Subjects with history of infection must have polymerase chain reaction
documentation that infection is cleared.

- Active or history of autoimmune disease that might deteriorate when receiving an
immuno-stimulatory agent. Subjects with diabetes type I, vitiligo, psoriasis, hypo- or
hyperthyroid disease not requiring immunosuppressive treatment are eligible if they
are stable on other medical treatment and do not fulfill exclusion criterion including
Uncontrolled intercurrent illness

- Known severe hypersensitivity reactions to monoclonal antibodies (Grade>= 3 National
Cancer Institute-Common Terminology Criteria for Adverse Event (NCI-CTCAE) v4.03, or
uncontrolled asthma (ie, 3 or more features of partially controlled asthma)

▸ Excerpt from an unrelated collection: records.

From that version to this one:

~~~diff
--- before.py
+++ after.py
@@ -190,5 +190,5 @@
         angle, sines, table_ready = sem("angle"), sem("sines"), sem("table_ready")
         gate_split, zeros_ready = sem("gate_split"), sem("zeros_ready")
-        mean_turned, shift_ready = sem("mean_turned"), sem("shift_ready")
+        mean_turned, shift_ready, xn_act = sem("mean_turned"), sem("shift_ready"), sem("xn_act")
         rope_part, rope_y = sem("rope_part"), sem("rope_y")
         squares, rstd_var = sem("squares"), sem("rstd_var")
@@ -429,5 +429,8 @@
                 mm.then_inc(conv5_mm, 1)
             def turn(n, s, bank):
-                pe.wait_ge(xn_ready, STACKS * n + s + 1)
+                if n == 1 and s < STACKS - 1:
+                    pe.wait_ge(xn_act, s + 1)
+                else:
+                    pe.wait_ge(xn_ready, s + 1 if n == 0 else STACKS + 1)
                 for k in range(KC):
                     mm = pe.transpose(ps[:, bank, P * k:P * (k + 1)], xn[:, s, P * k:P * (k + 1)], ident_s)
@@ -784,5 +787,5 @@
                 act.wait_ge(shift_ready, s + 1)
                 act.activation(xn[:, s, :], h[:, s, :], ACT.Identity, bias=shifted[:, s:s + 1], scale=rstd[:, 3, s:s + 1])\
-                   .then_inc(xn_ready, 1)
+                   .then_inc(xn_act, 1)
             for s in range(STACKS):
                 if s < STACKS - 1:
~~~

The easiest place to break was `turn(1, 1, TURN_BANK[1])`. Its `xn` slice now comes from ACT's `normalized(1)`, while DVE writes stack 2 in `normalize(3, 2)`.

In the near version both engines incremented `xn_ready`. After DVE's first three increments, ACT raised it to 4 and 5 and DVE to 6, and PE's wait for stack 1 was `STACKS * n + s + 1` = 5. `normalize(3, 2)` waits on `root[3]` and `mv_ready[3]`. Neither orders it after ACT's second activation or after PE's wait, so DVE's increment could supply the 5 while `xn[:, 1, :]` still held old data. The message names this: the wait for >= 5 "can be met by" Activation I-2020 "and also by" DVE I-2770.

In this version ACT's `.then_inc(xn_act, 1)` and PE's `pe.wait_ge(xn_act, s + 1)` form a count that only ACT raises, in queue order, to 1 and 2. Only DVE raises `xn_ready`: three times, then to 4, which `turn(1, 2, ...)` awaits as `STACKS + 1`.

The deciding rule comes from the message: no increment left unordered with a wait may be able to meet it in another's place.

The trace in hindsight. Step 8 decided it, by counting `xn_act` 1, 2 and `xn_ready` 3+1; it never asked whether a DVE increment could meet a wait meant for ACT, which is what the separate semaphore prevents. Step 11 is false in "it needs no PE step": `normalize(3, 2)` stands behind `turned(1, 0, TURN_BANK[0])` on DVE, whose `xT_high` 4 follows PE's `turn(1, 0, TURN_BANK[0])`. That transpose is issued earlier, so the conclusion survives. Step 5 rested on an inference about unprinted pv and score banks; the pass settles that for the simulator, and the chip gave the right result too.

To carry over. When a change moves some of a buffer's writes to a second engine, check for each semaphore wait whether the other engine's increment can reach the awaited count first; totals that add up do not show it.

- History of allergic reaction to methotrexate (trace methotrexate may be present in
M9241 as a part of manufacturing process) or history of severe hypersensitivity
reaction to any other ingredient of study drug(s) and / or their excipients. Since
M9241 contains sucrose as an excipient, subjects suffering from hereditary fructose
intolerance also excluded

- Persisting toxicity related to prior therapy of Grade > 1 NCI-CTCAE v4.03 with the
following exceptions:

- Neuropathy Grade <= 2 is acceptable.

- All grades of alopecia acceptable.

- Endocrine dysfunction on replacement therapy is acceptable.

- Pregnancy or lactation

- Known alcohol or drug abuse as deemed by the Investigator

- Uncontrolled intercurrent illness including, but not limited to:

- Hypertension uncontrolled by standard therapies (not stabilized to 150/90
millimeter of mercury (mm Hg) or lower)

- Uncontrolled active infection

- Uncontrolled diabetes (eg, glycosylated hemoglobin [HgbA1c] >= 8%)

- Clinically significant (or active) cardiovascular disease: cerebral vascular
accident/stroke (< 6 months prior to enrollment), myocardial infarction (< 6 months
prior to enrollment), unstable angina, congestive heart failure (New York Heart
Association Classification Class >= II), or serious cardiac arrhythmia requiring
medication

- All other significant diseases (eg, inflammatory bowel disease, current severe acute
or chronic colitis) or chronic medical conditions (including laboratory abnormalities)
that in opinion of Investigator might impair subject's tolerance of trial treatment or
interpretation of trial results.

- Any psychiatric condition that would prohibit understanding or endering of informed
consent or that would limit compliance with trial requirements.

- Legal incapacity or limited legal capacity.

- Administration of a live vaccine within 30 days prior to trial entry.

- Any subject with possible area of ongoing necrosis (non-disease related), such as
active ulcer, non-healing wound, or intercurrent bone fracture that may be at risk of
delayed healing due to protocol therapy.

- Oxygen saturation < 90% at rest, known pulmonary fibrosis, or active interstitial lung
disease.

- History of congenital or active immunodeficiency, with exception of acquired
treatment-related hypogammaglobulinemia requiring periodic IV immunoglobulin infusion.